Today let's steal peoples pets out of their backyards and leave ransom notes
my lips still taste like vagina
so you liked breakfast?
ehh, still wish we woulda went to IHOP instead
The trick is to not slur when purchasing the condoms at 3am
Why would he get rid of a girl with no gag reflex? I don't get it.
Restaurants Roasting People Who Gave Them Negative Yelp Reviews (25 Pics)
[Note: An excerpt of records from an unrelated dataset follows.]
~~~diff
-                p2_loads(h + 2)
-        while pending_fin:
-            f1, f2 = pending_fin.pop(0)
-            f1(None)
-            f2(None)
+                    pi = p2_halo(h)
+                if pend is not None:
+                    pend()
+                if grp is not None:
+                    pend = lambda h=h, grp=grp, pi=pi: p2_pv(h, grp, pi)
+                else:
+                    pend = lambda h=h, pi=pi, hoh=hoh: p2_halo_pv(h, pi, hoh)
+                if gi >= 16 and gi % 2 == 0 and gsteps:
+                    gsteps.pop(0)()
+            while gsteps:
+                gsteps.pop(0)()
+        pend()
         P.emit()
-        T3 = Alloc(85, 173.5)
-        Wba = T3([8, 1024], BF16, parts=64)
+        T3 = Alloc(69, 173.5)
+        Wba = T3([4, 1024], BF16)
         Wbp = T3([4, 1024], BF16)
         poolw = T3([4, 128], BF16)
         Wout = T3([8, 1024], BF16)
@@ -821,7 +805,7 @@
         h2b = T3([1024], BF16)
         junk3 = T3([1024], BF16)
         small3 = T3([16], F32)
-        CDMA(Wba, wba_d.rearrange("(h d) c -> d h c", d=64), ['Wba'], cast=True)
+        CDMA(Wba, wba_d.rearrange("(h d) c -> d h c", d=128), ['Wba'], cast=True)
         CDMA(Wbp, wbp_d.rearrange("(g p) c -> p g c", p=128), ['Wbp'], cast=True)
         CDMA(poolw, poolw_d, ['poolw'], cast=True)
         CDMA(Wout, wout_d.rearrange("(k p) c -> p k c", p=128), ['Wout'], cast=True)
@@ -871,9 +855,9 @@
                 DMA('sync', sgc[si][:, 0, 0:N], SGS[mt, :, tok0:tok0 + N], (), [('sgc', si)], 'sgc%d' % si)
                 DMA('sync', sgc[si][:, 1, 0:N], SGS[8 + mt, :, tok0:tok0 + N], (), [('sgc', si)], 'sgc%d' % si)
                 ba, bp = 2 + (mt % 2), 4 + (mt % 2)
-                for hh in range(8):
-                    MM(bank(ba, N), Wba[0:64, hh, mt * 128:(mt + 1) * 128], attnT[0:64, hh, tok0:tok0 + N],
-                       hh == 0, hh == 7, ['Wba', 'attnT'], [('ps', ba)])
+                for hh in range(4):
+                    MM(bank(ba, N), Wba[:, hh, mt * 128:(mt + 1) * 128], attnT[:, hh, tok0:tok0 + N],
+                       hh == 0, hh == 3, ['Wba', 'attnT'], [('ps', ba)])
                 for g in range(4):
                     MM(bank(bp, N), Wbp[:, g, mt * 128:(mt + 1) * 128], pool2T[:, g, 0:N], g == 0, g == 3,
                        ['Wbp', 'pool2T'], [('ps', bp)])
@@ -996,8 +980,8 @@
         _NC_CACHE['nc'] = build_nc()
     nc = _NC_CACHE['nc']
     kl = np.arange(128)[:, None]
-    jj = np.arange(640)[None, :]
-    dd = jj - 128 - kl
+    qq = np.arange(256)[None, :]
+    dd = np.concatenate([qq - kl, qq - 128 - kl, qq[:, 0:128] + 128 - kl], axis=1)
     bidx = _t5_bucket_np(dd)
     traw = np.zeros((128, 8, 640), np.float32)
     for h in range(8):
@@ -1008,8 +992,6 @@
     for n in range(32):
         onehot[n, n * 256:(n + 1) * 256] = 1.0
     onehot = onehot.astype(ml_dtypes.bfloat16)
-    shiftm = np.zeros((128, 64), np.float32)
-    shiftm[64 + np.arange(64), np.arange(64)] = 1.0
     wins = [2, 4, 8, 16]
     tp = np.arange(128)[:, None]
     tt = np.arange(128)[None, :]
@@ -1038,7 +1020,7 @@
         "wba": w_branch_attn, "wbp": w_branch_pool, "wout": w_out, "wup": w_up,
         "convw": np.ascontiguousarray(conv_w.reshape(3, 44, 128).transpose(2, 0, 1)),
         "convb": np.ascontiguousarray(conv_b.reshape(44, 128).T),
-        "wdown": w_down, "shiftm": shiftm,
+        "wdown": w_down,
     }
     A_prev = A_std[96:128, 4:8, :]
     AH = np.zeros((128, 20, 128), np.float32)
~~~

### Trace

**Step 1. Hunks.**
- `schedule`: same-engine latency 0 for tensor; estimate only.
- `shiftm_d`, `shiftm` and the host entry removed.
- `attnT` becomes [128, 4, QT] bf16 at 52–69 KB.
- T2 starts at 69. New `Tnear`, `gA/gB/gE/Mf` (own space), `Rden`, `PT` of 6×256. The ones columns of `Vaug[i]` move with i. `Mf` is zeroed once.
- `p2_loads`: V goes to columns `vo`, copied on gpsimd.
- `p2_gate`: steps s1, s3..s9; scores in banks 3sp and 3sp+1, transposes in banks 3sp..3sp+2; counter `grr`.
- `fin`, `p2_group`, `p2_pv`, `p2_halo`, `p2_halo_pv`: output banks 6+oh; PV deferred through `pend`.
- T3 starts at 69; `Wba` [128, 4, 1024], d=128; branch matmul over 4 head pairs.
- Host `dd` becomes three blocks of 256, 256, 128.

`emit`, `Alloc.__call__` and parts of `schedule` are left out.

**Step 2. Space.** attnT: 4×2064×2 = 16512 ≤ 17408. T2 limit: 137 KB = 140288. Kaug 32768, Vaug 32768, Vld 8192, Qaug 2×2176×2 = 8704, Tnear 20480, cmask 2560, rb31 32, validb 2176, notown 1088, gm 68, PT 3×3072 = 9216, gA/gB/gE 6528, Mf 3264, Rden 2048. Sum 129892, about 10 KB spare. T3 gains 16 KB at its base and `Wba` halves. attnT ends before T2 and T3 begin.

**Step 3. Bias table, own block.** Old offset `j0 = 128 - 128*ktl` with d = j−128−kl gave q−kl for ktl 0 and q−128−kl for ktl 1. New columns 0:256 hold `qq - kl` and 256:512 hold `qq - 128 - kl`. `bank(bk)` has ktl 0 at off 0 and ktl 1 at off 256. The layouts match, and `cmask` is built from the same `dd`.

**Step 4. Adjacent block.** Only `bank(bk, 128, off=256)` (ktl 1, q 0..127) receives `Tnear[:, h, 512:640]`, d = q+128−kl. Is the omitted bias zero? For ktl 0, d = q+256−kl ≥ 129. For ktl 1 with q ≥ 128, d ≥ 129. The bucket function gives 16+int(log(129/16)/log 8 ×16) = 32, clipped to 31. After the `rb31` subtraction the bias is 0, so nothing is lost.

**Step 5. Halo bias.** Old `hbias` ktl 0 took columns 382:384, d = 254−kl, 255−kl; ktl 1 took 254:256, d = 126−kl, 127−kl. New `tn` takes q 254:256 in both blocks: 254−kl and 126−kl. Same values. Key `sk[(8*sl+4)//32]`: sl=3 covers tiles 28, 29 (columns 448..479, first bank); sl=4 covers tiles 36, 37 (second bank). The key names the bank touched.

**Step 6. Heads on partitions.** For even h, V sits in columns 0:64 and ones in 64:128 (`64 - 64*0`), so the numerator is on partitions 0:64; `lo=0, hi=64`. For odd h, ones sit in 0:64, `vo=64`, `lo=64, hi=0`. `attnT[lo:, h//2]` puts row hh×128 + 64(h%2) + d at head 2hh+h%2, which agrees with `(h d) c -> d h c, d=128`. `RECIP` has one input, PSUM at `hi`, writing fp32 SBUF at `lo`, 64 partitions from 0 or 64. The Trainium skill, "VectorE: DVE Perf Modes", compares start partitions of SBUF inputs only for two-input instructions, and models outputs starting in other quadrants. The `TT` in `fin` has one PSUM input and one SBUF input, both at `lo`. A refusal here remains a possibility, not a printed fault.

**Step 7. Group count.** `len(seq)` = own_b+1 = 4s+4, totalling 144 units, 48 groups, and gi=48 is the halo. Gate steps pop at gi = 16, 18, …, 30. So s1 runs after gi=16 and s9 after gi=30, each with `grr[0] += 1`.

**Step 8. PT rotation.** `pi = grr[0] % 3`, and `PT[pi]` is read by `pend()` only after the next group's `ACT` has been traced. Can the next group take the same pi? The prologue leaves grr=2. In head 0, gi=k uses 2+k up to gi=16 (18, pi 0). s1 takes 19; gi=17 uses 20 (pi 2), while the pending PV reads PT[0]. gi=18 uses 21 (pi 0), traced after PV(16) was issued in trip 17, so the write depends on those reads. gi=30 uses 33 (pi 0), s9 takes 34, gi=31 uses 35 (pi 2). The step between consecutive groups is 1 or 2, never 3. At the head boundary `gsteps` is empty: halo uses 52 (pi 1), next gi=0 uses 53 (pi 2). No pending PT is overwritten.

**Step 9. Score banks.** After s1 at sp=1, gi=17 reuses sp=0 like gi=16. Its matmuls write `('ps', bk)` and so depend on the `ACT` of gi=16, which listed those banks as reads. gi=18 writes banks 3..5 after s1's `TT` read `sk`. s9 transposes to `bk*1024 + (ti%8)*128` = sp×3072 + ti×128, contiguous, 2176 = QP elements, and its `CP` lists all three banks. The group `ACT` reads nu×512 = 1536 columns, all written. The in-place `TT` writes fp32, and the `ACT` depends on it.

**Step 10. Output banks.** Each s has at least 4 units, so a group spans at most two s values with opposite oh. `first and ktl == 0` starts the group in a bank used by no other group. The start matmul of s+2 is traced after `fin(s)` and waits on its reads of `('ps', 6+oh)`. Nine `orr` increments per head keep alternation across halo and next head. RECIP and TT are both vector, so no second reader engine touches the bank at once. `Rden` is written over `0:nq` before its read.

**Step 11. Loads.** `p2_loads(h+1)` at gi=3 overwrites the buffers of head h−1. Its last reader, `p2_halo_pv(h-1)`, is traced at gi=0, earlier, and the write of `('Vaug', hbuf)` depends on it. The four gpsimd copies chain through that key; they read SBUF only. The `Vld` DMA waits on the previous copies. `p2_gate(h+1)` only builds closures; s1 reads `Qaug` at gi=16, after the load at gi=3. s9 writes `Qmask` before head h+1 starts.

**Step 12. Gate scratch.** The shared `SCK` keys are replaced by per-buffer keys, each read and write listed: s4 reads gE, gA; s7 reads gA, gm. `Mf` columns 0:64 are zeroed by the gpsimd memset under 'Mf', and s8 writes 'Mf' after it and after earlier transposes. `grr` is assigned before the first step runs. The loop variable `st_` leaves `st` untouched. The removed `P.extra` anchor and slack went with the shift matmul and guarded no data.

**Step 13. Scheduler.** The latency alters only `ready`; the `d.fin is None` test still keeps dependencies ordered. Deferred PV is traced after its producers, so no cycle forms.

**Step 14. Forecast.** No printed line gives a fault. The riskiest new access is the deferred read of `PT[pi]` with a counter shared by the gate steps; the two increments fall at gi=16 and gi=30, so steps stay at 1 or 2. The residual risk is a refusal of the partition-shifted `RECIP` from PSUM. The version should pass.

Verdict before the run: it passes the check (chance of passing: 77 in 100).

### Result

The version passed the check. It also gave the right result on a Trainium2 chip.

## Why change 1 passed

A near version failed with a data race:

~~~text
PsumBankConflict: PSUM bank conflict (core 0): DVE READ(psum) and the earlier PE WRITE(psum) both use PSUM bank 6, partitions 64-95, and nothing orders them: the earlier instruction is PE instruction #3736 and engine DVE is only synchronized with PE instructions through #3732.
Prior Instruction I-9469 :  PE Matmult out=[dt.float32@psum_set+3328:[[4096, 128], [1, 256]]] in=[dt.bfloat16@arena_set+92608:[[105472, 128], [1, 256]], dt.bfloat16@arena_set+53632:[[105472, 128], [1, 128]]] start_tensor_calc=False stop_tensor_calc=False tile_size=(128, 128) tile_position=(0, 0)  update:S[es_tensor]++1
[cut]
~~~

he just told me i make him happier than drugs. that's some serious shit right there
Holy christ fuck what has my trainwreck of a life come to just blew a 17 year old so help me god
Yeah he got kind of mad when he found out he had chased his last two shots with a combination of orange soda, water, and used mouth wash.
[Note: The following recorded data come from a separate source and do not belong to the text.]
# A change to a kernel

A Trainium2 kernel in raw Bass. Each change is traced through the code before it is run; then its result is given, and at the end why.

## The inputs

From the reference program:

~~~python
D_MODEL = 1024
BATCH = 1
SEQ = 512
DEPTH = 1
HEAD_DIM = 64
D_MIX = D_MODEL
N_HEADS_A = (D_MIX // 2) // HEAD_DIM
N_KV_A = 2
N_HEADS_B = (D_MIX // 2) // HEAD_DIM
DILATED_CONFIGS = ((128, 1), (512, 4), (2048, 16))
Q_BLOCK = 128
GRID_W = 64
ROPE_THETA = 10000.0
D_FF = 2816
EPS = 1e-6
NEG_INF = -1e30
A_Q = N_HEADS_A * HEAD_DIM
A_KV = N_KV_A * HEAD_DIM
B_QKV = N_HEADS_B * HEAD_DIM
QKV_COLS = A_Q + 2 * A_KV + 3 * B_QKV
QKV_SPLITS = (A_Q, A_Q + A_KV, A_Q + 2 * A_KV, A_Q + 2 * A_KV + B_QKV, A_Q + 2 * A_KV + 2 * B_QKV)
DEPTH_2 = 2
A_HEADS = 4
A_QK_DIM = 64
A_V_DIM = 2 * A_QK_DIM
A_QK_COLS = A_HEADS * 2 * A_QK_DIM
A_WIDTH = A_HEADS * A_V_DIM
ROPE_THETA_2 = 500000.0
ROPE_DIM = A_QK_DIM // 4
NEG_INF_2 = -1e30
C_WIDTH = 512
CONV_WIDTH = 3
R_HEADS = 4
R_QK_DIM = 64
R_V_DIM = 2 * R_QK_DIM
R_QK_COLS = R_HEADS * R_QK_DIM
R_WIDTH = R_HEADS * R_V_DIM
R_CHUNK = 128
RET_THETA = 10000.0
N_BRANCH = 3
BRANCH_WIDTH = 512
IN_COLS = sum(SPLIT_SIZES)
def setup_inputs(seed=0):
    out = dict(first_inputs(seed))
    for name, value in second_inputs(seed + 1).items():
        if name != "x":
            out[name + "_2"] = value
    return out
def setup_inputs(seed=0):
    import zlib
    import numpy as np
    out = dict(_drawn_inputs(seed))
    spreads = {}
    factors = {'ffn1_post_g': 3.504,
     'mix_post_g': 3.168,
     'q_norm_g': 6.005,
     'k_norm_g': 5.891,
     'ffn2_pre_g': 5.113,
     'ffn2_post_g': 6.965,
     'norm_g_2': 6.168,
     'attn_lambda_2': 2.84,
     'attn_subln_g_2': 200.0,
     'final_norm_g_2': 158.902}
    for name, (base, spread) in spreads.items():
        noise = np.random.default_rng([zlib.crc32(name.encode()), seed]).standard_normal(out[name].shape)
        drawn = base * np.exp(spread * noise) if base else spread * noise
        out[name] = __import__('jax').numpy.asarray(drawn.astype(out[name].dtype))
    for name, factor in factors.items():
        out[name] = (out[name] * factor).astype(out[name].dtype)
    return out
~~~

I made a Russian puke. I outdrank a Russian. I am unstoppable.
I'm taking myself to the hospital right now b/c there is no way this erection is subsiding in the next 4 hours.
Woman Posts Harassing DMs From Creep Online, Now He’s Upset Because People Told His Mom
I'm busy watching infomercials. I'd say I'll join you later, but I'm doing a shot every time they demonstrate how difficult life is WITHOUT this product. So I doubt I'll be able to walk in another... Maybe 40 minutes.
But feel free to join! A new infomercial starts in 12 minutes.
I'm drunk still and I cried and now I'm watching Whitney Houston singing the national anthem and I'm crying more
I didn't know how to commemorate his death, so I snorted a fat line off of his obituary. Rest in peace.
I DIDN'T WATCH THE PILLSBURY DOUGH BOY PORN!!!!
I woke up next to him with nothing on and my thong around his neck. I just put my clothes on and left, but he still has my thong.
I'm at work behind the bar and just washed my mouth out with rumple bc I don't have a toothbrush. This may be a new low.